"""
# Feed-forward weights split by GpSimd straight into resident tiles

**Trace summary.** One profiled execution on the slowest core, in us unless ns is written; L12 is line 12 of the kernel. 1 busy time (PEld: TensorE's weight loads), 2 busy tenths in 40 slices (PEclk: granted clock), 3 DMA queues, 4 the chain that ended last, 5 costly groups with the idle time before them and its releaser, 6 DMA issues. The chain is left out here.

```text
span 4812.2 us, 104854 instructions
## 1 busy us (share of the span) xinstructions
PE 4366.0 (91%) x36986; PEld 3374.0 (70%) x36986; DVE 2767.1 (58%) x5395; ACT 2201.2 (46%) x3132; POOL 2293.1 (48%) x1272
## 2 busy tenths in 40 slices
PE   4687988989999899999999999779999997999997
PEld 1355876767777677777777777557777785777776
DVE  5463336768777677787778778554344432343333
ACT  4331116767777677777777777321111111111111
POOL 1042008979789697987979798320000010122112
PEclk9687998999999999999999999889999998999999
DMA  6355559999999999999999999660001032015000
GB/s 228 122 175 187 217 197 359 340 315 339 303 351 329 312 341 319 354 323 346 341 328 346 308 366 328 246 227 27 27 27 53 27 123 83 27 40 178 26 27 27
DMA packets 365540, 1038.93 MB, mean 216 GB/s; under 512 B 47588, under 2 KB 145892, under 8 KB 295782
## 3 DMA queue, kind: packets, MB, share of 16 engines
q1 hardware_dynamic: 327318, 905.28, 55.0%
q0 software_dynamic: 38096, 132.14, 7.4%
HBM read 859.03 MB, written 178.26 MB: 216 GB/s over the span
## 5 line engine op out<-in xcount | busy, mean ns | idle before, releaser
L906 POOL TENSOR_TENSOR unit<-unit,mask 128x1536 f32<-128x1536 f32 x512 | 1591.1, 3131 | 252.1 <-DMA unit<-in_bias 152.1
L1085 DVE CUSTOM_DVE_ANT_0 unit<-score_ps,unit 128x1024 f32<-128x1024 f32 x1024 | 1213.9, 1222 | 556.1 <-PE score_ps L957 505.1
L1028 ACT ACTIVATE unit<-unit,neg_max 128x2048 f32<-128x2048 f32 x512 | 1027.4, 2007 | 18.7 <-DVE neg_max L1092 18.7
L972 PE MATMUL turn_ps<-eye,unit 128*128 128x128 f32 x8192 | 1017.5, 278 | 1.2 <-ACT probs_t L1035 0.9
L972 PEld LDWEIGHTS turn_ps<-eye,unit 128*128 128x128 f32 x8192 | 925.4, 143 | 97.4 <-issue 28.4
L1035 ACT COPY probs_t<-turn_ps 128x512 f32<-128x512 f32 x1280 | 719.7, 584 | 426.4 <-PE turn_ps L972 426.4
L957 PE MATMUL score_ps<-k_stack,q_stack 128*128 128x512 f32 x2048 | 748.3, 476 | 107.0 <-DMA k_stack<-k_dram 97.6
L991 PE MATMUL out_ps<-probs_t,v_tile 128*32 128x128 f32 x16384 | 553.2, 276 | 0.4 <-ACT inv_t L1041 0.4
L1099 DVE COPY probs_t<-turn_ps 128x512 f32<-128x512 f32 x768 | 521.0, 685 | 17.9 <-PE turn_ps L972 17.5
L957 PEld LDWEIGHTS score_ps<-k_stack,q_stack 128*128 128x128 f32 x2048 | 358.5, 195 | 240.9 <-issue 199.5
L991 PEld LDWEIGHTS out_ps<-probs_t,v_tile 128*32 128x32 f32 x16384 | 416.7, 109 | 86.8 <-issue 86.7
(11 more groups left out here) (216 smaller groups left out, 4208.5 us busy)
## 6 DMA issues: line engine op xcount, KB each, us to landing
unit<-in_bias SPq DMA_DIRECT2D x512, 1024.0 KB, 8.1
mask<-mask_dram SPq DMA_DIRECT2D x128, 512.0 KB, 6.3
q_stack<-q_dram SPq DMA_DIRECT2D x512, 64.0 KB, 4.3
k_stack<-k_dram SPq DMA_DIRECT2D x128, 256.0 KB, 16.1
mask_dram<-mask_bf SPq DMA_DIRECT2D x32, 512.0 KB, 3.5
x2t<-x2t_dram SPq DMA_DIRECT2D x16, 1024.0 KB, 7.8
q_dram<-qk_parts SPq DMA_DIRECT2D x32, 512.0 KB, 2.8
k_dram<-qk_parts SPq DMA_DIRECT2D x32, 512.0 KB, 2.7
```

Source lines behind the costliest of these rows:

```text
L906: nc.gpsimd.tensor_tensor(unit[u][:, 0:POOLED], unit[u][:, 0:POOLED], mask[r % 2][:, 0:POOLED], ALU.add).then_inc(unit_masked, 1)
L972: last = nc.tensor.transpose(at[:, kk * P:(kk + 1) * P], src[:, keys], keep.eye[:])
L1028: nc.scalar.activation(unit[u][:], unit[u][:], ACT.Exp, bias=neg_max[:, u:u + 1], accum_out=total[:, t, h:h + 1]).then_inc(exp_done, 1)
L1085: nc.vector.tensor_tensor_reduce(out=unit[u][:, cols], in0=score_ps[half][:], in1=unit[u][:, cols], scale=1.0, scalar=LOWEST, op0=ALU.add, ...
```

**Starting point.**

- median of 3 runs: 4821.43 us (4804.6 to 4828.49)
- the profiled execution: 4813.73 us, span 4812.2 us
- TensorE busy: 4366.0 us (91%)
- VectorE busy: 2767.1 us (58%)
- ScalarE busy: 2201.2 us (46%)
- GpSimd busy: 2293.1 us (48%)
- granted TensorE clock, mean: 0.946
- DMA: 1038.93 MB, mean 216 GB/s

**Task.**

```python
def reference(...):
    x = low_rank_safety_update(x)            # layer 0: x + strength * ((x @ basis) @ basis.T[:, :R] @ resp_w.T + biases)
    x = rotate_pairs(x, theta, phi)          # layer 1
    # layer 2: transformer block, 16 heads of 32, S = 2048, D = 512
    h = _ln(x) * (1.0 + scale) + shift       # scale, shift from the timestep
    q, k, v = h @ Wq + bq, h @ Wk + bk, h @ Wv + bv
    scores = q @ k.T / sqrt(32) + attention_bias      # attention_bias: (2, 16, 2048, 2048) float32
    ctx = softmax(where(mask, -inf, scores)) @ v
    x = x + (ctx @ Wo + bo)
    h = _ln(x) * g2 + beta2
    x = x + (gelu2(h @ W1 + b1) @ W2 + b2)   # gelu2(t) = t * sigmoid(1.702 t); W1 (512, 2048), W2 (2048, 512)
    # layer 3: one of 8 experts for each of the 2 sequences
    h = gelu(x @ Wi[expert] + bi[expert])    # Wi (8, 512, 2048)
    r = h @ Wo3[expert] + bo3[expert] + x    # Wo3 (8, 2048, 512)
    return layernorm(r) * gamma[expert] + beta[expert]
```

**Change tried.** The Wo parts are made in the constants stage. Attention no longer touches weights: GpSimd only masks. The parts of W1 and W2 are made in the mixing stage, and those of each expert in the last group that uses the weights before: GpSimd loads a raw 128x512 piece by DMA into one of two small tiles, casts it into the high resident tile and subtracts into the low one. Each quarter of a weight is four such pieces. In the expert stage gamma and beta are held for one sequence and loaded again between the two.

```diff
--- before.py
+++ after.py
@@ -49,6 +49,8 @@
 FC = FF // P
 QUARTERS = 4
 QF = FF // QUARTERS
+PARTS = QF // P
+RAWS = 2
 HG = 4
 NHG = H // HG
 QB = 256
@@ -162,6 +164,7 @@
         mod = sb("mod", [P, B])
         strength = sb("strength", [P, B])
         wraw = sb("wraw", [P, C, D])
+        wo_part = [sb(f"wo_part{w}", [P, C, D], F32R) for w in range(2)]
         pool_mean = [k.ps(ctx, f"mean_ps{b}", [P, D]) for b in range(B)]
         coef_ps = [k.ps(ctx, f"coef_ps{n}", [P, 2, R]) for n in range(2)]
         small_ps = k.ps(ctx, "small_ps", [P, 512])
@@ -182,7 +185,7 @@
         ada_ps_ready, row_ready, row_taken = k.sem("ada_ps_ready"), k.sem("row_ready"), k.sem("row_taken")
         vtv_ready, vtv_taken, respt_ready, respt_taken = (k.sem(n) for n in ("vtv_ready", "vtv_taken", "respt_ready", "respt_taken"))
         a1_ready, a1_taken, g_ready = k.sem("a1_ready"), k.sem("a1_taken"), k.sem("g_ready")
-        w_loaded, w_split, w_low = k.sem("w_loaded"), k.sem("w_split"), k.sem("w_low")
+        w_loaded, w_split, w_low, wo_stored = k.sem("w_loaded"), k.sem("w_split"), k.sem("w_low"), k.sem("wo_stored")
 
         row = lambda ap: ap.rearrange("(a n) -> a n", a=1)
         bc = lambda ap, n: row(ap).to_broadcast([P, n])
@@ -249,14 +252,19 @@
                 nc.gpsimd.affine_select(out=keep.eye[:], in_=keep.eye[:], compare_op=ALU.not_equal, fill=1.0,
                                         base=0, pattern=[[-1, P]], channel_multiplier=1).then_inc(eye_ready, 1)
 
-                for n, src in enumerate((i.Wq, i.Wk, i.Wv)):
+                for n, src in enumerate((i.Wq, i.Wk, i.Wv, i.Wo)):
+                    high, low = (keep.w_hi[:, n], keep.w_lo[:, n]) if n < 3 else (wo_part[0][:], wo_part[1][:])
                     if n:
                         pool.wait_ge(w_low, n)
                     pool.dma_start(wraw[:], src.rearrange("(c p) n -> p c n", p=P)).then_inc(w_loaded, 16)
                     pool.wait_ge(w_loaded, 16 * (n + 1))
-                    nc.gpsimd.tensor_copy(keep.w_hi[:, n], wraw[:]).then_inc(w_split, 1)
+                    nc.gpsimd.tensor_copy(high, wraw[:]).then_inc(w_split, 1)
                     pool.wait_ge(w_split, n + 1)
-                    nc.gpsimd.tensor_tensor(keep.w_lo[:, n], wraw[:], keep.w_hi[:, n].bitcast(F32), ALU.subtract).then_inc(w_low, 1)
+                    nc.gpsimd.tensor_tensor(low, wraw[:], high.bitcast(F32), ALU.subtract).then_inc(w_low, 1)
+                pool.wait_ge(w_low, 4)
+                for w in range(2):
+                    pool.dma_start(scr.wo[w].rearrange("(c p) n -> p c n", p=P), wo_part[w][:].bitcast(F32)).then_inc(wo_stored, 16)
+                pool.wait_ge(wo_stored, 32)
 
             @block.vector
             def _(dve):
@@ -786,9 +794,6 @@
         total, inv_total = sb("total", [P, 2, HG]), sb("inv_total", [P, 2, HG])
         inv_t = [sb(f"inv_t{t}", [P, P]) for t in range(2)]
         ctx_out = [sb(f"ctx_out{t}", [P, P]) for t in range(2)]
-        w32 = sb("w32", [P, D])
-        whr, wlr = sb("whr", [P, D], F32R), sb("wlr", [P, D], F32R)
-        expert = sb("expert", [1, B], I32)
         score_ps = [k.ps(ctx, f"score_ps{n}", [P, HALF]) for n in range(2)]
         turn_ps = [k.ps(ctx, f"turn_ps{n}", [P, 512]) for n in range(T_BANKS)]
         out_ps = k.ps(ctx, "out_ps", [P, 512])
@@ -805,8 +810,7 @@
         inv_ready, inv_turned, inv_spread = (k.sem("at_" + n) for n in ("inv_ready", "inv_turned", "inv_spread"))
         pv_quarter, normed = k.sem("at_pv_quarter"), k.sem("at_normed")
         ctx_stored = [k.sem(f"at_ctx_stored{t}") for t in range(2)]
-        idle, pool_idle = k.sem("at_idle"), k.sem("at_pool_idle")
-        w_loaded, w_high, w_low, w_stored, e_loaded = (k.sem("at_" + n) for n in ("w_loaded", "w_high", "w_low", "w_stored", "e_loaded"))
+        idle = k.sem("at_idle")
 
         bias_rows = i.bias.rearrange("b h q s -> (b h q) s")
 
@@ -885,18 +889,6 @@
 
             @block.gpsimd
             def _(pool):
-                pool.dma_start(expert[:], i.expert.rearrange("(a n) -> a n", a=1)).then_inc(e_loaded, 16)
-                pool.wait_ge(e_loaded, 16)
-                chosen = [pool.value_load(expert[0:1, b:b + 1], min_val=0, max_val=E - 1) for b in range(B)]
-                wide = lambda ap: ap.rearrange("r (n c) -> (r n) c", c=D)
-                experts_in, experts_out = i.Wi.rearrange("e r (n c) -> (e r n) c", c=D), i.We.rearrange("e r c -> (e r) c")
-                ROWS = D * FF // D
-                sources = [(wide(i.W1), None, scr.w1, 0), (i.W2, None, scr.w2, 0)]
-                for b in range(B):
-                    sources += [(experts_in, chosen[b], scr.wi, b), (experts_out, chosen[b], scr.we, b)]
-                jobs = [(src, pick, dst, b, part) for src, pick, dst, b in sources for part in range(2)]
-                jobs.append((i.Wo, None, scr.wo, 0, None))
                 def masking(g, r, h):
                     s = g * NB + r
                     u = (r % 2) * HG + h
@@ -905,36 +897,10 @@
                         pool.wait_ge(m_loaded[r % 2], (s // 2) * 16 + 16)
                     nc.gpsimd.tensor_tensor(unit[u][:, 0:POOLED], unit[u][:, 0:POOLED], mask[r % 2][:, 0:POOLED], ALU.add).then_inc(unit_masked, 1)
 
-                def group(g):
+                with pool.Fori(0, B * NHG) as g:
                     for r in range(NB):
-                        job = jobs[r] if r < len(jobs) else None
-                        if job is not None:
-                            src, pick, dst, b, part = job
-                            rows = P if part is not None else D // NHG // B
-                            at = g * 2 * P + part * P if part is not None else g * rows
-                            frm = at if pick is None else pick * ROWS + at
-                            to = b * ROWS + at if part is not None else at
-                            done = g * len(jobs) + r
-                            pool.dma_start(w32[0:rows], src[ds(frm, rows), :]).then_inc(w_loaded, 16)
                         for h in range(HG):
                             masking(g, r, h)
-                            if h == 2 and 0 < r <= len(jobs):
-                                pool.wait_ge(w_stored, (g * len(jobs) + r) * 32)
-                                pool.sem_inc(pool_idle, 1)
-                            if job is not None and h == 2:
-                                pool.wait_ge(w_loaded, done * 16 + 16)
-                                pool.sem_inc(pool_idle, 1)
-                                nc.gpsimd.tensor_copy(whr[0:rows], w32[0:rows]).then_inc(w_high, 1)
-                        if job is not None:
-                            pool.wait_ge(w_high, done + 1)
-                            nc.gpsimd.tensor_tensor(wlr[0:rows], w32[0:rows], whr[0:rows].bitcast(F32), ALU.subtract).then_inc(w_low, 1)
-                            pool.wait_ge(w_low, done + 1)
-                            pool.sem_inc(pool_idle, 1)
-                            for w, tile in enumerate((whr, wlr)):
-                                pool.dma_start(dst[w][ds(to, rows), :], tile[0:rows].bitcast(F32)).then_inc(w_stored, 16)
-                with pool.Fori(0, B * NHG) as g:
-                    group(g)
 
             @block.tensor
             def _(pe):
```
"""
== Task instructions ==
Where the string "TensorE" occurs in a line of the material above, copy the whole line.

== Expected answer ==
**Trace summary.** One profiled execution on the slowest core, in us unless ns is written; L12 is line 12 of the kernel. 1 busy time (PEld: TensorE's weight loads), 2 busy tenths in 40 slices (PEclk: granted clock), 3 DMA queues, 4 the chain that ended last, 5 costly groups with the idle time before them and its releaser, 6 DMA issues. The chain is left out here.
- TensorE busy: 4366.0 us (91%)
- granted TensorE clock, mean: 0.946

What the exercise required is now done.